First, most test cases in existing benchmarks only require a single knowledge point to be solved, which naturally makes MAD unnecessary. Under this circumstance, MAD degrades to an inefficient resampling method aggregating responses from agents via natural language communication. Such benchmarks cannot accurately reflect the complex reasoning capability of MAD. Besides, recently proposed MAD frameworks may be optimized to be effective on these benchmarks, which strictly limit the development of MAD methods.
What’s more, current MAD methods are not fine-grained enough. Agents debate based on their full responses to the given query. Consequently, agents overly assign weight to the final answer instead of the reasoning steps. When an agent receives different answers from another agent, it will establish its debating response mostly based on the fact that the other agent answers differently, instead of analyzing the gap between their reasoning and why they obtain different answers.
We also observe that directly adopting a pre-trained LLM for debating may be sub-optimal.

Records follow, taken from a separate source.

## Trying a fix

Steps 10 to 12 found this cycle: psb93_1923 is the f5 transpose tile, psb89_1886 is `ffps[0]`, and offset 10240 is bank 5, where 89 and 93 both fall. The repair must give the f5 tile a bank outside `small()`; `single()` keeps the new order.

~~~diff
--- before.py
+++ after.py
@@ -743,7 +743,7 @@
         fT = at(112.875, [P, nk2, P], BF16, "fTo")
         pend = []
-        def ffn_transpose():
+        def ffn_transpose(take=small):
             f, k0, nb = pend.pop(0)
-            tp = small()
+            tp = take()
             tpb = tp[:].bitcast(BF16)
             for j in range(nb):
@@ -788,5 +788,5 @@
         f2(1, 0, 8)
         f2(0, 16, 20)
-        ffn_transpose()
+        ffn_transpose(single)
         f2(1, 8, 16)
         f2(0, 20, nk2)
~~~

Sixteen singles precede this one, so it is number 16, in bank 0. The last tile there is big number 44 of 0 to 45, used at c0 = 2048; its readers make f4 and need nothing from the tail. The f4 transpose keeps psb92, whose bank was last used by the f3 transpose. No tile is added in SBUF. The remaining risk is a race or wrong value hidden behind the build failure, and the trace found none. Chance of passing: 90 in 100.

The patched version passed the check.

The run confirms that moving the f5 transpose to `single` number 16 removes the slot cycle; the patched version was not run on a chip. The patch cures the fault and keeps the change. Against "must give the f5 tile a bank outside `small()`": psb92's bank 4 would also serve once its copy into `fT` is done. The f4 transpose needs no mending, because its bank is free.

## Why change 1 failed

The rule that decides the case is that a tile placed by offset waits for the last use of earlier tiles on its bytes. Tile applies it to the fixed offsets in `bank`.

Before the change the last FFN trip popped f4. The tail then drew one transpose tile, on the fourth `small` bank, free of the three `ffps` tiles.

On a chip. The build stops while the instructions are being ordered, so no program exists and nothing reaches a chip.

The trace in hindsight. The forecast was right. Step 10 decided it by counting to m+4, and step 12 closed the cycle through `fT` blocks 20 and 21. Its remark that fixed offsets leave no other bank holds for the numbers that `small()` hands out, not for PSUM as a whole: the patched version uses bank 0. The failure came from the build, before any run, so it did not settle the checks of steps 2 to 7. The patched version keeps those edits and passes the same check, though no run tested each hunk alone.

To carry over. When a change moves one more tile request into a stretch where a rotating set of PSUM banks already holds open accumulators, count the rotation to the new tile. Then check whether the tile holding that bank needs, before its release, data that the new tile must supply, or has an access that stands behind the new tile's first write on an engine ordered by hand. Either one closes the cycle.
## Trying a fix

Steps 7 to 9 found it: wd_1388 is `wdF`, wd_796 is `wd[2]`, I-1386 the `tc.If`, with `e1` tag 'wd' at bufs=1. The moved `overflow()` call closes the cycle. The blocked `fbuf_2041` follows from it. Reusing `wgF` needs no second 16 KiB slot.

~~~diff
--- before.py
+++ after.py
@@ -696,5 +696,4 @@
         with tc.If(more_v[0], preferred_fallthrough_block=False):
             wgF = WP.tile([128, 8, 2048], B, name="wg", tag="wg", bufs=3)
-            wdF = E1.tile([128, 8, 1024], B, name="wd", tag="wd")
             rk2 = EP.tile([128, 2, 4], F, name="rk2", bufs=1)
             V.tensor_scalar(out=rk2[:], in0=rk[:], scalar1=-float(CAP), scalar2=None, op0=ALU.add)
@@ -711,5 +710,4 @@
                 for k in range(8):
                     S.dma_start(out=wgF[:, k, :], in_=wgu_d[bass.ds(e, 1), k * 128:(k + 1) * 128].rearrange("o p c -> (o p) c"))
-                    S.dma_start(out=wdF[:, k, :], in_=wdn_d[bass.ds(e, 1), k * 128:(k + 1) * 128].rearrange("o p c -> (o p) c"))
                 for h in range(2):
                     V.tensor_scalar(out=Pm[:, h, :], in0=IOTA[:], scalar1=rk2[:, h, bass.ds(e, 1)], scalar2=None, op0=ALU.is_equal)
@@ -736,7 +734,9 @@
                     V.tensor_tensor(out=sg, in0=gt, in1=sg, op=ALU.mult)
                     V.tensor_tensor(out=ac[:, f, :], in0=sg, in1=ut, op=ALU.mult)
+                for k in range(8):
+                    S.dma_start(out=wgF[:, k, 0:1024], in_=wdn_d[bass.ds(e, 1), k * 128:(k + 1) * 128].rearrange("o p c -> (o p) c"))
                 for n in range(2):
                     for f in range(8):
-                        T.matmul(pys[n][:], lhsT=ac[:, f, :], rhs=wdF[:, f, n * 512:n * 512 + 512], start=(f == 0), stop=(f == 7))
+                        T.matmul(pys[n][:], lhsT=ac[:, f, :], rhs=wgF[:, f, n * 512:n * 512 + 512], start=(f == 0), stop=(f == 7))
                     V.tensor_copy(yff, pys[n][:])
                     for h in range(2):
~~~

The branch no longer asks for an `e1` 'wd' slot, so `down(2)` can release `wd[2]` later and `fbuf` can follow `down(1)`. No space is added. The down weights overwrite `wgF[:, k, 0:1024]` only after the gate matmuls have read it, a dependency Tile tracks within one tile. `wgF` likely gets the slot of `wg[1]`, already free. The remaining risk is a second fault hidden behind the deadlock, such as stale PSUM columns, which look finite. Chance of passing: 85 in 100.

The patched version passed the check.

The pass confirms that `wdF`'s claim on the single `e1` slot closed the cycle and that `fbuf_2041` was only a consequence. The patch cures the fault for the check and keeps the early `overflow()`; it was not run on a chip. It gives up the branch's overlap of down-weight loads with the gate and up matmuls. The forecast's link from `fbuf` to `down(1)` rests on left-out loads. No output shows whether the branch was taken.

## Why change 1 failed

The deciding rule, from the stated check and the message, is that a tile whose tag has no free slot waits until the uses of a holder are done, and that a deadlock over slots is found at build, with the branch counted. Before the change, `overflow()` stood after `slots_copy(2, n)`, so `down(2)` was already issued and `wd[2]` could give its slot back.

As discussed above, LLM inherently has certain preferences for candidate answers, which may prohibit debaters from accurately selecting the answer fully based on its correctness. In other words, it may not be appropriate to directly deploy pre-trained LLMs in the MAD framework. In context learning or supervised fine-tuning could help pre-trained learn how to debate effectively.
In this blog, we review existing MAD frameworks, with a specific focus on the comparison between MAD frameworks and single-agent inference methods. With comprehensive evaluation, we conclude that current MAD frameworks do not consistently outperform baseline methods including Chain-of-Thought and Self-Consistency. Our ablation study showed that MAD cannot scale well with increased inference budget. However, we believe MAD frameworks still have the potential to take effect, given that combining multiple foundations models showed promising performance improvement. We also note that current MAD designs may have some drawbacks limiting the performance, which we list as future directions in our discussion.